Work task: In the listing that follows, the lines starting at the one containing "- The layer-0" and ending at the one containing "legal SBUF-to-SBUF activation." are to be returned exactly, both boundary lines included, and no others.
START Dataset records
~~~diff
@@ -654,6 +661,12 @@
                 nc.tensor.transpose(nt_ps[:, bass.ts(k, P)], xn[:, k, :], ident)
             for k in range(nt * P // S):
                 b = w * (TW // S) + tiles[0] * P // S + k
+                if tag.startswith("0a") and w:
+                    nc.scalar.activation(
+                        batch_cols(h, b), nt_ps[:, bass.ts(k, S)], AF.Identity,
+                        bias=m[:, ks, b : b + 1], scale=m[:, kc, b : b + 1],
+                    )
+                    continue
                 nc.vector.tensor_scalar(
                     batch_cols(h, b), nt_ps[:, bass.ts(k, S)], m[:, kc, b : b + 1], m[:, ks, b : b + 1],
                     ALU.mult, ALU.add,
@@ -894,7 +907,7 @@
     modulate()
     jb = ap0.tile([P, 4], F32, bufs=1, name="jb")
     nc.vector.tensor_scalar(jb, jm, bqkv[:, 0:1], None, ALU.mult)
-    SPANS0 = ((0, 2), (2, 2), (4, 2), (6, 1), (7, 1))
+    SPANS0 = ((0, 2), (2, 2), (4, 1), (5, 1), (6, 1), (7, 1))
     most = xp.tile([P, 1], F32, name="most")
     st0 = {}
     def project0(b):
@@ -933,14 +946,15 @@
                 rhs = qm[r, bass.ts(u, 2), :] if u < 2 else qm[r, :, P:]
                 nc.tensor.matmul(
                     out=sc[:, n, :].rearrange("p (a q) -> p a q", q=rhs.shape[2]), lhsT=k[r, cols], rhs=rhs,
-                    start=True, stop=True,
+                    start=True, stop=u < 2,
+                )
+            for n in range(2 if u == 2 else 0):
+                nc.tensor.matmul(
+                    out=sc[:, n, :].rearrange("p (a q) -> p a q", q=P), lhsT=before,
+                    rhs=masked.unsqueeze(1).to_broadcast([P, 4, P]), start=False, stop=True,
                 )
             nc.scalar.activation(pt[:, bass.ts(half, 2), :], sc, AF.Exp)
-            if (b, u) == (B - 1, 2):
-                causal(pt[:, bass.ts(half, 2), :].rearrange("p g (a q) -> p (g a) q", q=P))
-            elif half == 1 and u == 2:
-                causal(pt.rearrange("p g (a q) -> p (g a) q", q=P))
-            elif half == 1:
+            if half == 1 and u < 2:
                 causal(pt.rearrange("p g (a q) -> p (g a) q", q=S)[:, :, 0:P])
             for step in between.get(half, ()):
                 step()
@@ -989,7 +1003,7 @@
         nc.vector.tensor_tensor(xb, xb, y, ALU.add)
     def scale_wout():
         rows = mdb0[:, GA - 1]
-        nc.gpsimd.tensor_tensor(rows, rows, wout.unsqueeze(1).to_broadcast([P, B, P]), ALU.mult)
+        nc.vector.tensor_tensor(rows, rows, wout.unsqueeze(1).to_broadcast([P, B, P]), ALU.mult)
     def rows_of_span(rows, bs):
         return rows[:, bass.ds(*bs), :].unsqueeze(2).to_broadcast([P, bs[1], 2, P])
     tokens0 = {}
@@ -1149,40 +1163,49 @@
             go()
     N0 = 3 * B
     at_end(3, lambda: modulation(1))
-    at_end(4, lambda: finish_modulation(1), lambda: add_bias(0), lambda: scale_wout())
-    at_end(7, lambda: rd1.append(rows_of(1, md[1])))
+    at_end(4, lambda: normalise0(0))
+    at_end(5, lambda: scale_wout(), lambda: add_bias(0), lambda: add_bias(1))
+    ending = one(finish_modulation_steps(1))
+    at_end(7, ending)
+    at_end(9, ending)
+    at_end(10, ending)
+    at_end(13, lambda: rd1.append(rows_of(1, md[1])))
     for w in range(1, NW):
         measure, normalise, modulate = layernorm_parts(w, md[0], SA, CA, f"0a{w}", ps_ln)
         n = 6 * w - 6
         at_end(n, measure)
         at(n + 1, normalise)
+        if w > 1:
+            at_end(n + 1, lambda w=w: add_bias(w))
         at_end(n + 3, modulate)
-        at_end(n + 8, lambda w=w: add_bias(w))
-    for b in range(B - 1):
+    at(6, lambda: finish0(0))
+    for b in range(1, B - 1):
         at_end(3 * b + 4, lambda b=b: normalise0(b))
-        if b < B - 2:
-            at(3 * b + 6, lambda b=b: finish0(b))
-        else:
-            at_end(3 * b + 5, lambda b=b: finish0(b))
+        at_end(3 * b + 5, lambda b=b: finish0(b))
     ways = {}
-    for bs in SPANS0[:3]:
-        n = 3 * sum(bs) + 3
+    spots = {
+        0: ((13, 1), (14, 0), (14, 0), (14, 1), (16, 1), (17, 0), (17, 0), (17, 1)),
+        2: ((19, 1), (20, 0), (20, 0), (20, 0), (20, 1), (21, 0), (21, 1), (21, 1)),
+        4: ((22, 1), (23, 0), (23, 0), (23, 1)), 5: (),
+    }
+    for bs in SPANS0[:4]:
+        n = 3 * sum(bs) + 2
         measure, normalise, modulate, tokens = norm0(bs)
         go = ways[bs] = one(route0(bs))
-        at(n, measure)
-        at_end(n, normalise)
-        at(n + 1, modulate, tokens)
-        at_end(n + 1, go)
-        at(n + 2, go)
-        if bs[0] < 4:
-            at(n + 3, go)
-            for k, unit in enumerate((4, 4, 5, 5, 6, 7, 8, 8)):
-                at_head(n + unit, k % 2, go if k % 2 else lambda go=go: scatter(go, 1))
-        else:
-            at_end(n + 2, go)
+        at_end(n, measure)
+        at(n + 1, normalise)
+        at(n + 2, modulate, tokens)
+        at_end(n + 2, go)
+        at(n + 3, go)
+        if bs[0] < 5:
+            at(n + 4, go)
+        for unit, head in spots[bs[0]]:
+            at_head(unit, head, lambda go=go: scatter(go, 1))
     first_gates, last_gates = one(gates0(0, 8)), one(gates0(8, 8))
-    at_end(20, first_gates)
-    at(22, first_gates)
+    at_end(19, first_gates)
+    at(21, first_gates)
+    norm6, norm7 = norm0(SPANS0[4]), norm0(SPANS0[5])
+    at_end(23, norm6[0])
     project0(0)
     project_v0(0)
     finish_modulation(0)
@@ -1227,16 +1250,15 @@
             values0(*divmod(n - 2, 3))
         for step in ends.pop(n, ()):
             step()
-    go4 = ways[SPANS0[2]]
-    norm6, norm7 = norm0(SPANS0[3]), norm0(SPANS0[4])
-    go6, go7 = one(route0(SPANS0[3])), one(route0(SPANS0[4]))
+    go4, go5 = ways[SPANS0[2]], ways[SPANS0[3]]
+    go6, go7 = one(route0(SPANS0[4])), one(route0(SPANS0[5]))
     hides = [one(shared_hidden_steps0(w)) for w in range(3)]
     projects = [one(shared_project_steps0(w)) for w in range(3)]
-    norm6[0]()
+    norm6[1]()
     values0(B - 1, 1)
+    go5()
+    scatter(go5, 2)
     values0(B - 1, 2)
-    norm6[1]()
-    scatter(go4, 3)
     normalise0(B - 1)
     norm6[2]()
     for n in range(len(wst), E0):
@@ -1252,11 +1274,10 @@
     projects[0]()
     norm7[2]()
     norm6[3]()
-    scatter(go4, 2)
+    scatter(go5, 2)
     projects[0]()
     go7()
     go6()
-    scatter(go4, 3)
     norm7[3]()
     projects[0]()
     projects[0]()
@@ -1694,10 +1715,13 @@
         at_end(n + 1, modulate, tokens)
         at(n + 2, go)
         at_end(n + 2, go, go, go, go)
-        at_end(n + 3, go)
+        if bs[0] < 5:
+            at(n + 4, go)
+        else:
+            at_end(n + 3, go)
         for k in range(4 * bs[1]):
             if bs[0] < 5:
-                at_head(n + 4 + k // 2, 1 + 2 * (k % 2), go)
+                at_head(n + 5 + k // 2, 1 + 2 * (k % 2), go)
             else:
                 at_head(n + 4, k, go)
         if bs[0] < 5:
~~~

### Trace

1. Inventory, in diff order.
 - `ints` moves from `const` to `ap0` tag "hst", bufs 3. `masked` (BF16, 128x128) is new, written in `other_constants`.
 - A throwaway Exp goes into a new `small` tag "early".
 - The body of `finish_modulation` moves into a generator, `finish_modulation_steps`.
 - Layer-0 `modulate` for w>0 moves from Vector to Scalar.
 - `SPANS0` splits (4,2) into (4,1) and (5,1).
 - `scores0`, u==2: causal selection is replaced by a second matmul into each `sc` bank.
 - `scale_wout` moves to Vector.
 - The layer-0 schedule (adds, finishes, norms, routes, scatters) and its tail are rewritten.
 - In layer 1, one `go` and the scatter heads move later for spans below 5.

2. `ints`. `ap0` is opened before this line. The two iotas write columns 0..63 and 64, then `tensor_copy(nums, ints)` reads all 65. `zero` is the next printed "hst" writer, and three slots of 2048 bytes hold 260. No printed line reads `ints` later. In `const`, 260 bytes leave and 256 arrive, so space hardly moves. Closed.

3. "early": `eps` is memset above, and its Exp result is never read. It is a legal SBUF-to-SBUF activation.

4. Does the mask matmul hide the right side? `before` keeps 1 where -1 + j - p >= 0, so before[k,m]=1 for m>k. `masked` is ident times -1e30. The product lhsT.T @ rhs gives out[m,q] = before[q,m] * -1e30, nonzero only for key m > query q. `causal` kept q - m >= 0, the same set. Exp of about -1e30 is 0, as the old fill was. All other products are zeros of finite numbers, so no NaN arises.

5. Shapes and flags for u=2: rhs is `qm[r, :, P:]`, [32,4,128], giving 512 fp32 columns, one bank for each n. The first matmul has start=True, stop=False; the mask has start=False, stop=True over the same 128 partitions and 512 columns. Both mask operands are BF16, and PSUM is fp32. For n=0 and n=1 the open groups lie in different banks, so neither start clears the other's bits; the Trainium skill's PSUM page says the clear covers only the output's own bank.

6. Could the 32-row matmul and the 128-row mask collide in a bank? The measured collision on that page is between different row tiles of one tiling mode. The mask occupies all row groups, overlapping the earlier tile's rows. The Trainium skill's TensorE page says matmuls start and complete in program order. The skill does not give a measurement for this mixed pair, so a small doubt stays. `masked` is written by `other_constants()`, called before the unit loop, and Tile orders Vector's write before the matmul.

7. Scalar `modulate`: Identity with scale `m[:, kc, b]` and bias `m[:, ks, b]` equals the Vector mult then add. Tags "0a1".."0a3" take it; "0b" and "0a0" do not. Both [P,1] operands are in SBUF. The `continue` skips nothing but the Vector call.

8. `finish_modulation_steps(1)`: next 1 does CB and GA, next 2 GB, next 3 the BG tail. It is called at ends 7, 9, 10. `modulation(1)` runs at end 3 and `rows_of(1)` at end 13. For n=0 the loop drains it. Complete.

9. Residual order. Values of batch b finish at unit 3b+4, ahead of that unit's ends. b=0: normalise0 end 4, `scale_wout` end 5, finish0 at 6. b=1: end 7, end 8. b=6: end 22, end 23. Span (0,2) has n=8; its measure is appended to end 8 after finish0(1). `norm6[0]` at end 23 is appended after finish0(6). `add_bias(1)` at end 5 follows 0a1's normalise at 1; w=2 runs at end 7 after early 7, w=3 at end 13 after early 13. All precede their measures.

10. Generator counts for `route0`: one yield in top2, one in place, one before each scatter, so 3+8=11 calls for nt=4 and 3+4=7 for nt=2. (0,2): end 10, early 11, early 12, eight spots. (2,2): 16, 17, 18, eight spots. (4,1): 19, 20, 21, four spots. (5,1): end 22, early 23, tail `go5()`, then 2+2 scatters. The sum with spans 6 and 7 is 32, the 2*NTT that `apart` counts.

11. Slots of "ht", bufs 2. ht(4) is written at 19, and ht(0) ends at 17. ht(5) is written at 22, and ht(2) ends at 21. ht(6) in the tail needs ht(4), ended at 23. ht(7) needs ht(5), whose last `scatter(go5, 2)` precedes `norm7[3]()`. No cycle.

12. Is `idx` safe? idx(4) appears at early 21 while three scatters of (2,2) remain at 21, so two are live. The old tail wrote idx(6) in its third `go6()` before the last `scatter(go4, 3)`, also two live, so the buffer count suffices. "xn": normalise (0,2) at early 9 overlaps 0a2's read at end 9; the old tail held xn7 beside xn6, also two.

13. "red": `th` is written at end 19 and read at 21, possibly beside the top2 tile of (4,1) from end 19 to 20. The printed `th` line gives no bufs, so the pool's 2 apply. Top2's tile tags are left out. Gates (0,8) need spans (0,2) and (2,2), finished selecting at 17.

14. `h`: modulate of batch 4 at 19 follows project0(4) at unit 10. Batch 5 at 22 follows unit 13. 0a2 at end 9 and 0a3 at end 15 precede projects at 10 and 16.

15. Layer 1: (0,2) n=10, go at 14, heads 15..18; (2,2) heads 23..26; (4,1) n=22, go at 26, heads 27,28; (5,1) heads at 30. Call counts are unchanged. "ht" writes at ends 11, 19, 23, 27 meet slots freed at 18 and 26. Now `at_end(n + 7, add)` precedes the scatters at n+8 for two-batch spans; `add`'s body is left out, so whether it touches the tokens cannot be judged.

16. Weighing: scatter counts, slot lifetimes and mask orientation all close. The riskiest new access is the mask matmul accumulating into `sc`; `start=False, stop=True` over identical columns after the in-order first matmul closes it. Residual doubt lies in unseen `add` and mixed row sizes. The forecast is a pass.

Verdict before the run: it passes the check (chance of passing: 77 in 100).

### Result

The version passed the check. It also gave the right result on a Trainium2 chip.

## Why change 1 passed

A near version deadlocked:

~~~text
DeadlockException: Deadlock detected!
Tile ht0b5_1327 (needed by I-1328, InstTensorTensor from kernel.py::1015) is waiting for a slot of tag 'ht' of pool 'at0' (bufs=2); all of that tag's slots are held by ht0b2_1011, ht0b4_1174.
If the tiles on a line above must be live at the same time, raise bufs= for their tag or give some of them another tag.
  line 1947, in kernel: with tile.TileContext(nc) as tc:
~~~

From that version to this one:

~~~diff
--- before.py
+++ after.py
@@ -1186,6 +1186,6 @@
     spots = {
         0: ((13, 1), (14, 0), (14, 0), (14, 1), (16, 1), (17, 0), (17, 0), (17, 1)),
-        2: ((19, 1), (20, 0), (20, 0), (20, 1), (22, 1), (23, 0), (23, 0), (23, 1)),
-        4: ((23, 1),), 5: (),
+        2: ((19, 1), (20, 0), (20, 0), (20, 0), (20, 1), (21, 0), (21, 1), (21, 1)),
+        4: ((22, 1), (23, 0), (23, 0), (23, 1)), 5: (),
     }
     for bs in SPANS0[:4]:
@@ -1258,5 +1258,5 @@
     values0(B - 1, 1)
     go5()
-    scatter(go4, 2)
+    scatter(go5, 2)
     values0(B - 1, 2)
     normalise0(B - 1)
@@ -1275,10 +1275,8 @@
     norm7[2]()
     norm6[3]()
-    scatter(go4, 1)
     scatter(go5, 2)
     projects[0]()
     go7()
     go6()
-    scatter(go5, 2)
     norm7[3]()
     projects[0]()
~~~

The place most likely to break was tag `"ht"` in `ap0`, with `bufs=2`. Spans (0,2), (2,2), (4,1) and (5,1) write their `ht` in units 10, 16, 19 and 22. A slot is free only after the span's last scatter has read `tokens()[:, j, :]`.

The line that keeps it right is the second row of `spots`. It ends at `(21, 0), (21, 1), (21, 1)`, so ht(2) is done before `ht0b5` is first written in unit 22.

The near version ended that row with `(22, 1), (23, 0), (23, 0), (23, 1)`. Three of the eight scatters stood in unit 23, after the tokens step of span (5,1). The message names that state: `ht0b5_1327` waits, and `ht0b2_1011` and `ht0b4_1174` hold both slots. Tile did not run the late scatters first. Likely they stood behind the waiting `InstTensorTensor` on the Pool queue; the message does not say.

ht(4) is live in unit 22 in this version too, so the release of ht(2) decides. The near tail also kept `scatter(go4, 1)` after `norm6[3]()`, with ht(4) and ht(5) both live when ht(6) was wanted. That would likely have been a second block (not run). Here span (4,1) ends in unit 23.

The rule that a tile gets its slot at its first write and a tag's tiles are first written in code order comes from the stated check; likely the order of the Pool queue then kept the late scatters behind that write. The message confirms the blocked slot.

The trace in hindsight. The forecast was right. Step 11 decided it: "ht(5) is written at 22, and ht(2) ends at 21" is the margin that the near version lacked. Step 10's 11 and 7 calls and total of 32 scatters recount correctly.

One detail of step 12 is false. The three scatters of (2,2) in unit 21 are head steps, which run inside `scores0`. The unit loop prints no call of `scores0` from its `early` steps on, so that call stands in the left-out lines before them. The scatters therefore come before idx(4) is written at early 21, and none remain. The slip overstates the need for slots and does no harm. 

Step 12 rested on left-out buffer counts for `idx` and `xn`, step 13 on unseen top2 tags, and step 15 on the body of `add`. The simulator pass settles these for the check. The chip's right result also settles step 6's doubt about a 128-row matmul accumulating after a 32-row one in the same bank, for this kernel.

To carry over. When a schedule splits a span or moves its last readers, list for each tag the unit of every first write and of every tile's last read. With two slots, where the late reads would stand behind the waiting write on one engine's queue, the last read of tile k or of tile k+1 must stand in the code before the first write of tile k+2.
END Dataset records
Exercise result:
 - The layer-0 schedule (adds, finishes, norms, routes, scatters) and its tail are rewritten.
 - In layer 1, one `go` and the scatter heads move later for spans below 5.

2. `ints`. `ap0` is opened before this line. The two iotas write columns 0..63 and 64, then `tensor_copy(nums, ints)` reads all 65. `zero` is the next printed "hst" writer, and three slots of 2048 bytes hold 260. No printed line reads `ints` later. In `const`, 260 bytes leave and 256 arrive, so space hardly moves. Closed.

3. "early": `eps` is memset above, and its Exp result is never read. It is a legal SBUF-to-SBUF activation.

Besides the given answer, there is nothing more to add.